Dependency injection through Guice enables plugins to access shared resources like HTTP clients, DNS resolvers, and payload generators without tight coupling. This makes testing easier—you can inject mock HTTP clients to unit test detection logic without making real network calls. The @Tsunami qualifier annotation marks framework-provided dependencies, making it clear which components come from the core scanner versus plugin-local dependencies.

Gotcha

The most significant limitation is the hard dependency on the Tsunami Scanner core framework. These plugins are not standalone tools—you cannot run them independently or integrate them into other security scanning pipelines without significant refactoring. This creates a chicken-and-egg problem: the plugin repository is only valuable if you’ve already committed to Tsunami, but many security teams are hesitant to adopt Tsunami without seeing the available detection capabilities first. If your organization has standardized on a different scanning platform like Nuclei or Nessus, these plugins provide reference implementations at best, not drop-in functionality.

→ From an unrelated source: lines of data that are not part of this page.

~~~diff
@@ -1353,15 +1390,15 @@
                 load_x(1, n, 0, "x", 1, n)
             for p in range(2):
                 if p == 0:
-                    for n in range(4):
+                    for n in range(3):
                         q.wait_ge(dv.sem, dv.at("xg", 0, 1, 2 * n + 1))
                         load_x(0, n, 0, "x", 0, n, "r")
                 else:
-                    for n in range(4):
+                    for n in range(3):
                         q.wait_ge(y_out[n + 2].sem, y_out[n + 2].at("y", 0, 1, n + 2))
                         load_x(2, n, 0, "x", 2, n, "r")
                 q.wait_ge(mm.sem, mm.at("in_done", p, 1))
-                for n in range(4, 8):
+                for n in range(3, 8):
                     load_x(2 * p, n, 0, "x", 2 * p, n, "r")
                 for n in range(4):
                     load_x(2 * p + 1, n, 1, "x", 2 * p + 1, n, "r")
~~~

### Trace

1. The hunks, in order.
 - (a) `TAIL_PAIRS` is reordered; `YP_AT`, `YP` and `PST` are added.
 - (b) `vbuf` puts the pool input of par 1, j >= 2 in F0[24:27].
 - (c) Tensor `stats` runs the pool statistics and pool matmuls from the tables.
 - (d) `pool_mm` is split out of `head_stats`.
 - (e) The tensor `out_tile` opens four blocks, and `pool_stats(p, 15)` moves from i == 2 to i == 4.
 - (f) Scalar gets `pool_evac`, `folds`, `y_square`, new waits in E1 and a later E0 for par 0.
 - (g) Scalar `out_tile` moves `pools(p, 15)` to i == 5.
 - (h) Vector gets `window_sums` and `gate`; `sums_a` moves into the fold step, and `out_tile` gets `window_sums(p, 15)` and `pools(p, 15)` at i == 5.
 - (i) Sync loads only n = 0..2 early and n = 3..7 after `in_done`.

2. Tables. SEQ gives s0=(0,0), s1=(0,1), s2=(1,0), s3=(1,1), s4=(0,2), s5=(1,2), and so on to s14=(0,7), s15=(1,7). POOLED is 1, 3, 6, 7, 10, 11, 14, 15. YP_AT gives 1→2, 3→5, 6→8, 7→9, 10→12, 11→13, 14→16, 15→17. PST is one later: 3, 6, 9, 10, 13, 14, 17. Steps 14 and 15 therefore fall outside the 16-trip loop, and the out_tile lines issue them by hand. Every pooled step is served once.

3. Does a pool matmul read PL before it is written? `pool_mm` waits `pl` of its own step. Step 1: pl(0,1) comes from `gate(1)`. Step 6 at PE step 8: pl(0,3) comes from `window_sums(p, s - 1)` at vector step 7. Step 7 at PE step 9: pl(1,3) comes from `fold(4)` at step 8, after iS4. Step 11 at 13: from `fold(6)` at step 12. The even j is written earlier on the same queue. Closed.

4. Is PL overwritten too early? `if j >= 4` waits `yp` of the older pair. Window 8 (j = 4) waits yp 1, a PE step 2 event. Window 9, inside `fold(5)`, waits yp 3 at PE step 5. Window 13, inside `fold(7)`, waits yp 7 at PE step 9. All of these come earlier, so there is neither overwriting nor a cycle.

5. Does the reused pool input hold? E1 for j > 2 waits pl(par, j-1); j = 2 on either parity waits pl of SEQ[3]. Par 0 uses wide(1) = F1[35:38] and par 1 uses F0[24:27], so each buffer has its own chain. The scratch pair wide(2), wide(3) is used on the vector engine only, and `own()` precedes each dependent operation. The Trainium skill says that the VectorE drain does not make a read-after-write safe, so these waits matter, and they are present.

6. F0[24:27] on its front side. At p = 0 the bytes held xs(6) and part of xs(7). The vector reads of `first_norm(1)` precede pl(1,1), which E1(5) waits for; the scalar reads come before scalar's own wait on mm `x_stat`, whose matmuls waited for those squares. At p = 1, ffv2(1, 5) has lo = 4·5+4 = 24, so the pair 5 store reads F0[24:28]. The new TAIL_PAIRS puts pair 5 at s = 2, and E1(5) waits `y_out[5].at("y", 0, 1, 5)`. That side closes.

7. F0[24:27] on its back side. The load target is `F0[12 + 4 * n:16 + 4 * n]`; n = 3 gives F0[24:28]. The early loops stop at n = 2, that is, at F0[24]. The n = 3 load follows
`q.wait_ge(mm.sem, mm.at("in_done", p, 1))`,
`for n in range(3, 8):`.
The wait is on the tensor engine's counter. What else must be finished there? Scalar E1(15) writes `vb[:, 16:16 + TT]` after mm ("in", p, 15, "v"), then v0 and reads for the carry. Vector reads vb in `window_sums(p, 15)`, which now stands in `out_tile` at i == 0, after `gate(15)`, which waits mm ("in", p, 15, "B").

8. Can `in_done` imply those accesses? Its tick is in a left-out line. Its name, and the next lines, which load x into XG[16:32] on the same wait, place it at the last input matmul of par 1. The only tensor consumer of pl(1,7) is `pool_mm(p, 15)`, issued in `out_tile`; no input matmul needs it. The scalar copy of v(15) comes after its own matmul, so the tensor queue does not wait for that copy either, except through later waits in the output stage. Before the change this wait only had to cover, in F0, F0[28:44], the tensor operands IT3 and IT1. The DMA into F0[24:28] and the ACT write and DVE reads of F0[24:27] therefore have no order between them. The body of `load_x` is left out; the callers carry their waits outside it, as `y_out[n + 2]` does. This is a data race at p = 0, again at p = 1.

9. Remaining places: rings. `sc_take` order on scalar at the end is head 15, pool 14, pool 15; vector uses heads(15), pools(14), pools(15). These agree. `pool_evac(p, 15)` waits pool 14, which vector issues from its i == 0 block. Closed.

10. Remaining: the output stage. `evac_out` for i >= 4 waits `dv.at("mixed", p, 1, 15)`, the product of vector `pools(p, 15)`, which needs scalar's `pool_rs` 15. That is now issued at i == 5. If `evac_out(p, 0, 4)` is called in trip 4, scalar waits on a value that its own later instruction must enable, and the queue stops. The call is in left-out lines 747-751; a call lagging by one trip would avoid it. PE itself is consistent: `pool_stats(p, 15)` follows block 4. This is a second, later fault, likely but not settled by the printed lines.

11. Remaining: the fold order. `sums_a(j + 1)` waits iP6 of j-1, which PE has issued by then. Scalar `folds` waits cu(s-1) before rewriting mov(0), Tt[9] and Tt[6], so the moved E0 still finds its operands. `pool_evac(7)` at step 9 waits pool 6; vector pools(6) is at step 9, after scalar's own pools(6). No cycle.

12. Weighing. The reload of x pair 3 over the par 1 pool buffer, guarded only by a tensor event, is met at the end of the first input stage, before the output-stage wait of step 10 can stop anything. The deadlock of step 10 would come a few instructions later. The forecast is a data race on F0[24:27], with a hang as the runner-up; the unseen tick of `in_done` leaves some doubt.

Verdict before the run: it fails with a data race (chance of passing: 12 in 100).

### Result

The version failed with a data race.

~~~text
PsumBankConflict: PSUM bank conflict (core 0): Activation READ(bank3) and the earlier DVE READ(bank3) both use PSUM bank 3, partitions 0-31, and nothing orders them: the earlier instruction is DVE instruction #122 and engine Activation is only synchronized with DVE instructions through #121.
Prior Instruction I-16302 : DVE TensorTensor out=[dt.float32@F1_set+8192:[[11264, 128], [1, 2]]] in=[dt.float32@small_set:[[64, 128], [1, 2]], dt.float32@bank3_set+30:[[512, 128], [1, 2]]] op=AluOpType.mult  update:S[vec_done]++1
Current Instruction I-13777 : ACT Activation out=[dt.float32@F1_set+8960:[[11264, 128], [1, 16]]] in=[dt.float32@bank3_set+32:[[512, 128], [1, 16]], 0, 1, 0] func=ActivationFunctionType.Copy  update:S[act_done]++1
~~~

The Java implementation creates a barrier to entry for many security researchers who would otherwise contribute plugins. The modern security community gravitates toward Python or Go for tooling, and requiring Java knowledge, Gradle build configuration, and Guice dependency injection significantly narrows the contributor pool. You can see this reflected in the relatively slow pace of community contributions compared to YAML-based template repositories like nuclei-templates, which have thousands of community-contributed detectors. The build system uses Bazel, which adds another layer of complexity—expect to spend time wrestling with BUILD files and dependency declarations before you successfully compile your first plugin. Documentation within the repository is sparse; you’ll need to reference the main Tsunami documentation site and read existing plugin source code to understand patterns and best practices.

Verdict

Use if: You’re already running Tsunami Security Scanner in your security pipeline and need coverage for AI/ML infrastructure vulnerabilities that traditional scanners miss. The specialized detectors for MLflow, Ray, Gradio, and similar platforms provide real value that’s hard to find elsewhere. Also use this if you’re building security tooling for organizations heavily invested in data science infrastructure—the plugin source code serves as excellent reference implementations for detecting ML platform vulnerabilities, even if you’re targeting a different scanner. Skip if: You haven’t adopted Tsunami as your primary scanning framework, your security team lacks Java expertise, or you need general-purpose vulnerability detection rather than specialized ML platform coverage. The barrier to entry is too high if you’re just exploring options. Also skip if you need rapid iteration on new detectors—YAML-based template systems like Nuclei will get you to production detection faster. Consider this a specialized tool for organizations with specific AI/ML security requirements and existing Tsunami investments, not a general-purpose starting point for vulnerability scanning.